5. Zipper pullers and Button hooks
For older adults like seniors with arthritis getting dressed can be a daunting task. Small buttons and zippers can stop a person with severe arthritis in their tracks. Devices such as button hooks and zipper pullers can help loved ones get dressed easier with minimal help from others. With these devices handy, your loved ones will be able to wear their favorite outfits without sacrificing their style.
6. Foam tubing
Arthritis can make gripping small items like forks, spoons and even toothbrushes difficult to use without help. This is where foam tubing can help seniors with arthritis able to feed themselves without much help. Foam tubing is non-slip, and will not absorb odors; it can also be either hand washed or put in the dishwasher.
7. Writing Grips
Does anyone still use pen and paper anymore, other than note pads or sticky notes? If so, this next device could help many seniors get the urge to pen their memoirs. Writing grips can help individuals with arthritis finish that novel they have been wishing they could if only they could grip a pen. Writing grips help seniors fill out paperwork. Seniors will be able to write in style with minimal discomfort or pain. The devices just slip over a pen or pencil to help grip it better.
8. Medical Alert Alarms
Who remembers when medical alert devices first came on the market? They were all over television. Nowadays, these devices are kind of a meme. However, for older adults with arthritis they can be a life saver. Seniors can just push a button and help is on the way. The best part, it’s 24 hour care. Many use it and it has helped many seniors over the year. Medical alert devices are a must for any older adult who lives alone, or who just needs a little assistance every now and then. Most of these devices are connected to emergency services, and at a push of a button help will be on the way.
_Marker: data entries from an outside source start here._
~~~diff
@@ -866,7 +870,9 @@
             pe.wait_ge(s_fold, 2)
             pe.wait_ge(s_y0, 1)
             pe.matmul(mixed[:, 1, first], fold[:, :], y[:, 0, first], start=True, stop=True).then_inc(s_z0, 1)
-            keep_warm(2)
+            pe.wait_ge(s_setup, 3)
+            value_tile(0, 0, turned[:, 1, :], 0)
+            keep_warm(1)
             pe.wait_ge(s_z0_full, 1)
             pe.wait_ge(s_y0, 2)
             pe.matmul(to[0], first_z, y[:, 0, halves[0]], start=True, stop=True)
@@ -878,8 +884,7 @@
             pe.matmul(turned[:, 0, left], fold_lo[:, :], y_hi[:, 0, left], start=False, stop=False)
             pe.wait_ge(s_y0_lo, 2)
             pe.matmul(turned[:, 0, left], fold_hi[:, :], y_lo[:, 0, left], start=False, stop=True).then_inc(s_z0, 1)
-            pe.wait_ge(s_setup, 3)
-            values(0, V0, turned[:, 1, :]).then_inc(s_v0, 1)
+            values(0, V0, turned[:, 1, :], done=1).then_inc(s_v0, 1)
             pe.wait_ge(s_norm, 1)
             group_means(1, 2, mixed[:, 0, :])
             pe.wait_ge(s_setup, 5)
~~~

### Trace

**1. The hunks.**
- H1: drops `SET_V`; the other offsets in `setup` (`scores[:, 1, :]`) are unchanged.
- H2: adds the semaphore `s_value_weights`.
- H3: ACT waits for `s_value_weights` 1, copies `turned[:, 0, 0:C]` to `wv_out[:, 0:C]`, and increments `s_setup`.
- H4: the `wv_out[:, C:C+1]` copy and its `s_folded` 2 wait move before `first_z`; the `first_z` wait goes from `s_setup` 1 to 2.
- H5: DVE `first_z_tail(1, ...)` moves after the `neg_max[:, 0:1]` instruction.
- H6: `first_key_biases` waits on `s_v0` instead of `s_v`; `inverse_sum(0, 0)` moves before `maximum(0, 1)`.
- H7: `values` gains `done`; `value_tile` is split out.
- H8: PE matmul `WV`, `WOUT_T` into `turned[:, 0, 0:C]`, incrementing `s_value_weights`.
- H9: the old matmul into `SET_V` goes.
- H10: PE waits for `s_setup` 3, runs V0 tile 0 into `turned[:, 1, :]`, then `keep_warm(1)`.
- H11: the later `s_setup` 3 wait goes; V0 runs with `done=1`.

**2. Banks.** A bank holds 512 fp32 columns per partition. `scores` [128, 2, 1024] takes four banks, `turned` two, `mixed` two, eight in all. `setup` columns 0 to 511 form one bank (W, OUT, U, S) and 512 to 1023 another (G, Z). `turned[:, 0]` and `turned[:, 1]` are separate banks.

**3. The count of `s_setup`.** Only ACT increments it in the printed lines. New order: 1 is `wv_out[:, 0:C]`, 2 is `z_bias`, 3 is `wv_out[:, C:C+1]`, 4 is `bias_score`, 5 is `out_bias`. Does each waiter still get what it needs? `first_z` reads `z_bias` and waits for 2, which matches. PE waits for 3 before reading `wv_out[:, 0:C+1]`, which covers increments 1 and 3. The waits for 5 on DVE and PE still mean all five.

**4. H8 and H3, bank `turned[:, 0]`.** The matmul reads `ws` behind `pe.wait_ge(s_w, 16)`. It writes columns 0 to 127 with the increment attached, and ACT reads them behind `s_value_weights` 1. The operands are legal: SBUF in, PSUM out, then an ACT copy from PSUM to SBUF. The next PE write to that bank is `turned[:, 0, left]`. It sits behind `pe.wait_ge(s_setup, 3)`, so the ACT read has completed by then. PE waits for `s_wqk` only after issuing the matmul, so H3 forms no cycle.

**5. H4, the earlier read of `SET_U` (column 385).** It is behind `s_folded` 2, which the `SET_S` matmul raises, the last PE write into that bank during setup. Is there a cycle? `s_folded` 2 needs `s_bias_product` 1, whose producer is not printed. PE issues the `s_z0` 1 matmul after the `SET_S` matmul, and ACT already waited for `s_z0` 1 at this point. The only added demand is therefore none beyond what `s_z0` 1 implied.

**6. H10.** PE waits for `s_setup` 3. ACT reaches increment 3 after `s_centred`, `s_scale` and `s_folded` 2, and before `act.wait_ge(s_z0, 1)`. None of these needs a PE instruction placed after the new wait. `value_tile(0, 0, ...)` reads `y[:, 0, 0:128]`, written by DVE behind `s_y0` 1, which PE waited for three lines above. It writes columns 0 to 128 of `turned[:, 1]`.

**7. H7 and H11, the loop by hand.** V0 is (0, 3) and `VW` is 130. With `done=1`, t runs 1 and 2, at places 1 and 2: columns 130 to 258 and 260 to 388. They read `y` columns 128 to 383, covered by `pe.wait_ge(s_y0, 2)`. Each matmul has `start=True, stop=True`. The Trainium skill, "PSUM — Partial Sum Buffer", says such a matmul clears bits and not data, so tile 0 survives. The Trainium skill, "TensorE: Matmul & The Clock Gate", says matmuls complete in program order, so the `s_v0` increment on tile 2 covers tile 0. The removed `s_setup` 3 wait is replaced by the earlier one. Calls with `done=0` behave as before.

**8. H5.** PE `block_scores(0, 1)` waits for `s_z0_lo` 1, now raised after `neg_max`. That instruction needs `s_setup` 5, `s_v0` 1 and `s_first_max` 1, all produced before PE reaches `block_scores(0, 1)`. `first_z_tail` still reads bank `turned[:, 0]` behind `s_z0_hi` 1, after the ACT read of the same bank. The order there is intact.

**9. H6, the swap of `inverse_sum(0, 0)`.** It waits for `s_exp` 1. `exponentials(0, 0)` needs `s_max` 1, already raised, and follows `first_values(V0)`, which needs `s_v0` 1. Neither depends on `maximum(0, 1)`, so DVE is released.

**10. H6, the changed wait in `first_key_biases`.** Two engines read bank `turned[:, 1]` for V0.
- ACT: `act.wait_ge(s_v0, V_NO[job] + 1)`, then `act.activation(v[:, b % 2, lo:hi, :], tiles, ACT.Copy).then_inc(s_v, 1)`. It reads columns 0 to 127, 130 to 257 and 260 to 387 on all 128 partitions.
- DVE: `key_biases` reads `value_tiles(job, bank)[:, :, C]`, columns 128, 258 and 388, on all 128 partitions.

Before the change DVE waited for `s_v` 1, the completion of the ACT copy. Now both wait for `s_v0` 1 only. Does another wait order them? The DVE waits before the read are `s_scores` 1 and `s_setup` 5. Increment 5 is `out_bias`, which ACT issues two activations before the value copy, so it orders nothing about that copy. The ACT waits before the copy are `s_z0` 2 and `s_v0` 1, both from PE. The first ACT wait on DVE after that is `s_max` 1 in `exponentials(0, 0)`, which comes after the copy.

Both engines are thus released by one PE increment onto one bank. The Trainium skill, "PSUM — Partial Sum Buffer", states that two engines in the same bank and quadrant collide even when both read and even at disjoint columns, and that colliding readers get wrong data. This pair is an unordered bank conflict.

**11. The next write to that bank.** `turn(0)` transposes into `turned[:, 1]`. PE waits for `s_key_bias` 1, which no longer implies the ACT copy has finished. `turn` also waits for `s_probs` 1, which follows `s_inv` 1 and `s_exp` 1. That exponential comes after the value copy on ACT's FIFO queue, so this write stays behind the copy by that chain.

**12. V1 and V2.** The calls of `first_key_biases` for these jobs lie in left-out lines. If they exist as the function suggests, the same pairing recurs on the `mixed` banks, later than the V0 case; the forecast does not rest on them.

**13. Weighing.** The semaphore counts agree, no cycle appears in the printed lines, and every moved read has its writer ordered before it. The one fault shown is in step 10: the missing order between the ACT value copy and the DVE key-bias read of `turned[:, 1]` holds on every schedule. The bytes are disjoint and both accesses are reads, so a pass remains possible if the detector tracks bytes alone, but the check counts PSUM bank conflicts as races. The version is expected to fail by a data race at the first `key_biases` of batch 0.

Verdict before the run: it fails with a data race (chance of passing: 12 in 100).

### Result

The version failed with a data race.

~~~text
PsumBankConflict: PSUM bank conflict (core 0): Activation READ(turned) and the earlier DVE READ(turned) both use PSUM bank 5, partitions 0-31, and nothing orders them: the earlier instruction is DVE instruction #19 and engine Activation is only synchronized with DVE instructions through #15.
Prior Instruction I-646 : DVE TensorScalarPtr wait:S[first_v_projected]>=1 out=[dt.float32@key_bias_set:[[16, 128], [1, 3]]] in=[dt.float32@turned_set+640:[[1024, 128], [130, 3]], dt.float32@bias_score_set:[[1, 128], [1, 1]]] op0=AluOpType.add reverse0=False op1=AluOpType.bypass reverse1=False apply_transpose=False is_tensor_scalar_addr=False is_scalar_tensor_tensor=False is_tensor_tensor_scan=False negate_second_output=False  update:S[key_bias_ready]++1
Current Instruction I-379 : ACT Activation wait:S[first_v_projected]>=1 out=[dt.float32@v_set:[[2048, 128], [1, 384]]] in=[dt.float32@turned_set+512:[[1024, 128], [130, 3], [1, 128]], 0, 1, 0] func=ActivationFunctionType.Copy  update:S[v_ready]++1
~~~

Arthritis can be a debilitating illness; however, as we can see, there are many types of devices on the market that can make living with arthritis easier and less painful. While helping individuals keep their independence. Each one of these devices described in this article can help seniors manage arthritis easier. They could probably be bought online; however, some might need to be special ordered. Check with your Primary care worker. They will be able to help you find the devices that could help your loved one have a easier time managing with their illness.